▶ [Work task] Count how many lines in the entries below hold the string "most", and respond with that number only.

+++

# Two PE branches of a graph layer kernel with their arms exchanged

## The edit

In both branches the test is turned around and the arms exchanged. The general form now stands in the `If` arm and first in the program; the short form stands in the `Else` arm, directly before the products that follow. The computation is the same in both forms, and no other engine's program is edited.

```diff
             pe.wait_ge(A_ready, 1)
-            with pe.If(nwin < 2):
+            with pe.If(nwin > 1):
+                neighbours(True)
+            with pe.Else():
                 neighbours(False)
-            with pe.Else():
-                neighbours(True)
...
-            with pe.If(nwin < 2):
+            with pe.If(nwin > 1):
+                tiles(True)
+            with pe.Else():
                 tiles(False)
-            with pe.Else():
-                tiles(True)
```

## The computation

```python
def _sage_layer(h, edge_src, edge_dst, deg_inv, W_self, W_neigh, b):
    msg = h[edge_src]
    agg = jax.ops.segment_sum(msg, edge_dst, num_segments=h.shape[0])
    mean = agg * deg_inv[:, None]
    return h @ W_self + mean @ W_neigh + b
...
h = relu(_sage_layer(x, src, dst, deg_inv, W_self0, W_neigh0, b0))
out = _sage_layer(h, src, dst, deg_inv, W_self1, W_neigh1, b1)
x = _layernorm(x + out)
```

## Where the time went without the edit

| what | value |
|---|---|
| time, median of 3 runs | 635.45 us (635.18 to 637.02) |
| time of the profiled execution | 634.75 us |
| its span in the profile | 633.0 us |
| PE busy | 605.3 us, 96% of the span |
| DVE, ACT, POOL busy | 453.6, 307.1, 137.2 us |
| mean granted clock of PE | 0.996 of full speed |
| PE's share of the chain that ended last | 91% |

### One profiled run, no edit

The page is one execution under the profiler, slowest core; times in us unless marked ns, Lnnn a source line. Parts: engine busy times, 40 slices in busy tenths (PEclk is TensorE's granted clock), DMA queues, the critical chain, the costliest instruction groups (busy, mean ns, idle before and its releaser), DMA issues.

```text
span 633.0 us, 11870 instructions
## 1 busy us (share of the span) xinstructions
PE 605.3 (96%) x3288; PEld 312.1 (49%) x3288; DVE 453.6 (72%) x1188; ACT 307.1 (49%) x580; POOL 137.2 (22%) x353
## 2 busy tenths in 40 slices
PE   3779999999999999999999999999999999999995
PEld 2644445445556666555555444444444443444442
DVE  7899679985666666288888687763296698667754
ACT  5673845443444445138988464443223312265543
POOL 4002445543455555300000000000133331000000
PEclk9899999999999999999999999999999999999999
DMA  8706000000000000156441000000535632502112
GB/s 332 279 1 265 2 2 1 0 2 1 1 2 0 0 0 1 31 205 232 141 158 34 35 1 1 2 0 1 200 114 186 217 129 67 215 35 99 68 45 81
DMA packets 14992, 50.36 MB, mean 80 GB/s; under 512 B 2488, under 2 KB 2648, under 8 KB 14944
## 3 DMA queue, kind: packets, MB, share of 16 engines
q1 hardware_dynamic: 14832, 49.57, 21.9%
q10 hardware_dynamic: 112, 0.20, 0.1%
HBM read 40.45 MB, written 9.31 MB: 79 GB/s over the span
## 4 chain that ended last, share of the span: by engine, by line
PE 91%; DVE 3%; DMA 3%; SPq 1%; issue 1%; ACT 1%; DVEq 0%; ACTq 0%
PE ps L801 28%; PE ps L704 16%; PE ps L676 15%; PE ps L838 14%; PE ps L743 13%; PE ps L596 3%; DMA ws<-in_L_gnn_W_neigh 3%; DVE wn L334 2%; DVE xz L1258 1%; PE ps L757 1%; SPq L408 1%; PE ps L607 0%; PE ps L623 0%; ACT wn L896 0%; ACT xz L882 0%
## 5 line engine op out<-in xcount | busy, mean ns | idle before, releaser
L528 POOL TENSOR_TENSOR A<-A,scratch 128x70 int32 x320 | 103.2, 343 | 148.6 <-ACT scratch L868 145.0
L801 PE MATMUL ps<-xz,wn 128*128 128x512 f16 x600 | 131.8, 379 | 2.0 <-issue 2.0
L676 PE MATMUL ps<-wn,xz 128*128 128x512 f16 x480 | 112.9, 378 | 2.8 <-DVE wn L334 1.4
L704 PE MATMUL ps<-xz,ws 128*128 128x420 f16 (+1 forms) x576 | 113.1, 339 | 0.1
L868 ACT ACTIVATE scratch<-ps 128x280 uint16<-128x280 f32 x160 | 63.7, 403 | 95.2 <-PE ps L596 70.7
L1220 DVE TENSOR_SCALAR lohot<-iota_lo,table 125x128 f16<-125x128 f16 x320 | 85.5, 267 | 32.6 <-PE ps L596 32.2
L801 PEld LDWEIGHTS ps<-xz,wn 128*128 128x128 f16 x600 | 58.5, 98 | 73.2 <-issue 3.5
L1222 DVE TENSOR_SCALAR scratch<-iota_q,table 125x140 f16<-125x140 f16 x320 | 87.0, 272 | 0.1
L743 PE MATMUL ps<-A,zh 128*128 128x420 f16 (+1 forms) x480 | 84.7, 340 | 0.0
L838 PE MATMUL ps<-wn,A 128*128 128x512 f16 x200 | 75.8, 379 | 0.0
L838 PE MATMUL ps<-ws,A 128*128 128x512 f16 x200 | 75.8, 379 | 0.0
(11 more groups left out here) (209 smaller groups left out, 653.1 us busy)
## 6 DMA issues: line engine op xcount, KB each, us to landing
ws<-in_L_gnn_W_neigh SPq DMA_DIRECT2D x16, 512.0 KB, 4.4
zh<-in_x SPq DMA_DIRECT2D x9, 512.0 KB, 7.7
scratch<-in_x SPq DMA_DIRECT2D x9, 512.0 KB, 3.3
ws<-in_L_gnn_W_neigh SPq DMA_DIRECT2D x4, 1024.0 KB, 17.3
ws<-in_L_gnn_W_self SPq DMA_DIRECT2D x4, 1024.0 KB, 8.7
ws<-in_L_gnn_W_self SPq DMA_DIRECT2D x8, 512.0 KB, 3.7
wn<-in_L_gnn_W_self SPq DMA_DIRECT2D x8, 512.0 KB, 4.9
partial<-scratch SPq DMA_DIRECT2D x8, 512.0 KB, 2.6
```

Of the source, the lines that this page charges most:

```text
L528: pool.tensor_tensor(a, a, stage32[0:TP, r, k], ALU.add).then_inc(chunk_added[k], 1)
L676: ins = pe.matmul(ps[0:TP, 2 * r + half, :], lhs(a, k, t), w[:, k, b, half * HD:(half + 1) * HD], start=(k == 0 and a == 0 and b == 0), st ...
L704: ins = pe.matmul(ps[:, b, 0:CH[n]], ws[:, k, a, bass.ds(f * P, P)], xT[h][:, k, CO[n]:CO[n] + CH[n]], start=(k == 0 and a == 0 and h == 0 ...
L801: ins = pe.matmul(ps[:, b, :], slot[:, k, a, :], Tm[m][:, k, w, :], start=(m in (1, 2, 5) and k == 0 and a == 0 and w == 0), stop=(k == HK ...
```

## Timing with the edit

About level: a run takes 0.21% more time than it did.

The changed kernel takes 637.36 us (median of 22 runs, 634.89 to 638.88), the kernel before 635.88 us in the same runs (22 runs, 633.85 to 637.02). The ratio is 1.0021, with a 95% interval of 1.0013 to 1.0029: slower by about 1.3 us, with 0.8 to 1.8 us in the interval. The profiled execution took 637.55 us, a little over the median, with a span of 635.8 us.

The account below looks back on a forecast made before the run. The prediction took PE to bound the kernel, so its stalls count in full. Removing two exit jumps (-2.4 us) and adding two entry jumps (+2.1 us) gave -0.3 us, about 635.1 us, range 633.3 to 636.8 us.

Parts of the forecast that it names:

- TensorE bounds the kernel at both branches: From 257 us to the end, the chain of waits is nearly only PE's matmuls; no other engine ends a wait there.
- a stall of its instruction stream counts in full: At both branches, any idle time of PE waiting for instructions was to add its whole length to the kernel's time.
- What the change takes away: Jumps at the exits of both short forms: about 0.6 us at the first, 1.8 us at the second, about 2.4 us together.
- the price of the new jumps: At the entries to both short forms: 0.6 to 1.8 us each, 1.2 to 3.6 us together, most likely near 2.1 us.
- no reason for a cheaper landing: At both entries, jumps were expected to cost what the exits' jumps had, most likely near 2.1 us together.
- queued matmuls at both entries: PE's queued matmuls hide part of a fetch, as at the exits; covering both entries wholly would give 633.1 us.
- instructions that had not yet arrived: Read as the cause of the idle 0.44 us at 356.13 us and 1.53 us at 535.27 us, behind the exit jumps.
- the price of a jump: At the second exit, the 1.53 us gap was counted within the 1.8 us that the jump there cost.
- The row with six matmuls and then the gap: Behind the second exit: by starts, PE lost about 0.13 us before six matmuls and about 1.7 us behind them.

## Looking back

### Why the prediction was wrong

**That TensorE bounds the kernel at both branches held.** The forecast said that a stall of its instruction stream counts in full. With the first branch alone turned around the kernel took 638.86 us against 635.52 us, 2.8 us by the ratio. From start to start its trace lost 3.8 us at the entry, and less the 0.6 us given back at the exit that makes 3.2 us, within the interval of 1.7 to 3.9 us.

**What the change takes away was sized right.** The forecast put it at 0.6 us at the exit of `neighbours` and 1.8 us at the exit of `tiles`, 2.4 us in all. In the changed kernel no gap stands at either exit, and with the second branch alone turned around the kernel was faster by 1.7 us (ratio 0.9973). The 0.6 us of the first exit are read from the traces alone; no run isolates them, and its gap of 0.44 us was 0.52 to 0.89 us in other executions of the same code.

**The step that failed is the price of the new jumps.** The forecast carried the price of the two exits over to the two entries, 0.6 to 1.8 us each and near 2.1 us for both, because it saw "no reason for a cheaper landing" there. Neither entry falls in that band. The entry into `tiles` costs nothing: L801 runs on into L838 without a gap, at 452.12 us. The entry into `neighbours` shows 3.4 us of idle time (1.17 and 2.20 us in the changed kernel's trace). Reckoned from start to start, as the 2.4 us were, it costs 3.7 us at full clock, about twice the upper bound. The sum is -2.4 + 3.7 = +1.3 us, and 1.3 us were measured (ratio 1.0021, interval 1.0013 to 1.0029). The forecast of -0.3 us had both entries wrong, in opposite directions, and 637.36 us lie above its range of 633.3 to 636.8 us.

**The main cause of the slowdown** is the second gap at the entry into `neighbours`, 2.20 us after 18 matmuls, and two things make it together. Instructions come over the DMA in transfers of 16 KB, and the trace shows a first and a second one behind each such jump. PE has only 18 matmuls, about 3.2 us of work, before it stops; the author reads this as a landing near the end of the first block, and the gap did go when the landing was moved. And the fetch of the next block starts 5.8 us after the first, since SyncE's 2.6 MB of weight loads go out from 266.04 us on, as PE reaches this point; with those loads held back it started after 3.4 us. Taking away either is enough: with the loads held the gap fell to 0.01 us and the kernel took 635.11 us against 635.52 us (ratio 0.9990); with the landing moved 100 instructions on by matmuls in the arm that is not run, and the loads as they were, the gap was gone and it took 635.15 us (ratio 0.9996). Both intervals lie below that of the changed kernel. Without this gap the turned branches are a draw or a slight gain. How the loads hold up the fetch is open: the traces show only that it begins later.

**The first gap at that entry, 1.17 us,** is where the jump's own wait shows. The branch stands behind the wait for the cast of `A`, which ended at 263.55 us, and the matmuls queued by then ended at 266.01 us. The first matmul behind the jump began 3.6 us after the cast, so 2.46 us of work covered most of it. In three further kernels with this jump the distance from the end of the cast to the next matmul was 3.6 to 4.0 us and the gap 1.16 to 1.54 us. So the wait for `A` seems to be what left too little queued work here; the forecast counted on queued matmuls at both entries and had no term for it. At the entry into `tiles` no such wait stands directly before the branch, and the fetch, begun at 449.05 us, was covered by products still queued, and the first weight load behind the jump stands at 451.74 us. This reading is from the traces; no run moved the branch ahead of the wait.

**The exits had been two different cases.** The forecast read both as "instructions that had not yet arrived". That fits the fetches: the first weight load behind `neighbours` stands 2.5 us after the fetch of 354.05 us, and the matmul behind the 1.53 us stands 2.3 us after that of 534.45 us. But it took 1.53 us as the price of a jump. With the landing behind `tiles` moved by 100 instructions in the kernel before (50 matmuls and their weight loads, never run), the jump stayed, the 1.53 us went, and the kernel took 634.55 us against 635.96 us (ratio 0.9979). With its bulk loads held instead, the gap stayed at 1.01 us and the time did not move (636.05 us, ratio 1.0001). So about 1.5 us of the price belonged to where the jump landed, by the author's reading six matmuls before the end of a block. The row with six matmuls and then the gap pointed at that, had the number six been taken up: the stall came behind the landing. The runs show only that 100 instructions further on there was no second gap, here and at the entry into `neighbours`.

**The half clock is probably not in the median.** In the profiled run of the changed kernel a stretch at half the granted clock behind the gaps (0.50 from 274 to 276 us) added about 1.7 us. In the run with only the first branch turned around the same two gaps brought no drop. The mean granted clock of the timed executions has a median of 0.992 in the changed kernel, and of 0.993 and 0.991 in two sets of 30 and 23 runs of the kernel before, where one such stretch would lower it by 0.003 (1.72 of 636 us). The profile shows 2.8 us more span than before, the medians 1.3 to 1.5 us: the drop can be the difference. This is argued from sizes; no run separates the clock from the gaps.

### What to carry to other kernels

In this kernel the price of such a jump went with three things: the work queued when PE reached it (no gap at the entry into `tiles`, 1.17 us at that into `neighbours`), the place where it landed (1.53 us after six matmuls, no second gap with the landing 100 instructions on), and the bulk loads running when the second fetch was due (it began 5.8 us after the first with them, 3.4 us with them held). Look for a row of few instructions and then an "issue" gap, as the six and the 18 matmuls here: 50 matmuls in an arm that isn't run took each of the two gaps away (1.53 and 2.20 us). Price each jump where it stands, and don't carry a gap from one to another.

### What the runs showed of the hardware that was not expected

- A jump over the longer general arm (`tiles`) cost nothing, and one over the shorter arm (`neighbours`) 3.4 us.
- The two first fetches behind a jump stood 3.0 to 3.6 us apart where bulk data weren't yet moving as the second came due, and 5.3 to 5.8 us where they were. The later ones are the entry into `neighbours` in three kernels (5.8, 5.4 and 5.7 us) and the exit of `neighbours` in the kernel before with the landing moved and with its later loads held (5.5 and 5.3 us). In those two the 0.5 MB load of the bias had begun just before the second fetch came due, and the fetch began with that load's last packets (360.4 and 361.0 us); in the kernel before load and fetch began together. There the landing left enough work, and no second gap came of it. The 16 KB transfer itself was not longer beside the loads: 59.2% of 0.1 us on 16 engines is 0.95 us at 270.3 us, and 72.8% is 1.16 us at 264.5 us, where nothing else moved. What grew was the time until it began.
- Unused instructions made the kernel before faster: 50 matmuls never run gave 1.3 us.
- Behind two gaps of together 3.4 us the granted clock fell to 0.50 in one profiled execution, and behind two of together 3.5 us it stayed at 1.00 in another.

+++

▶ [Answer below] 4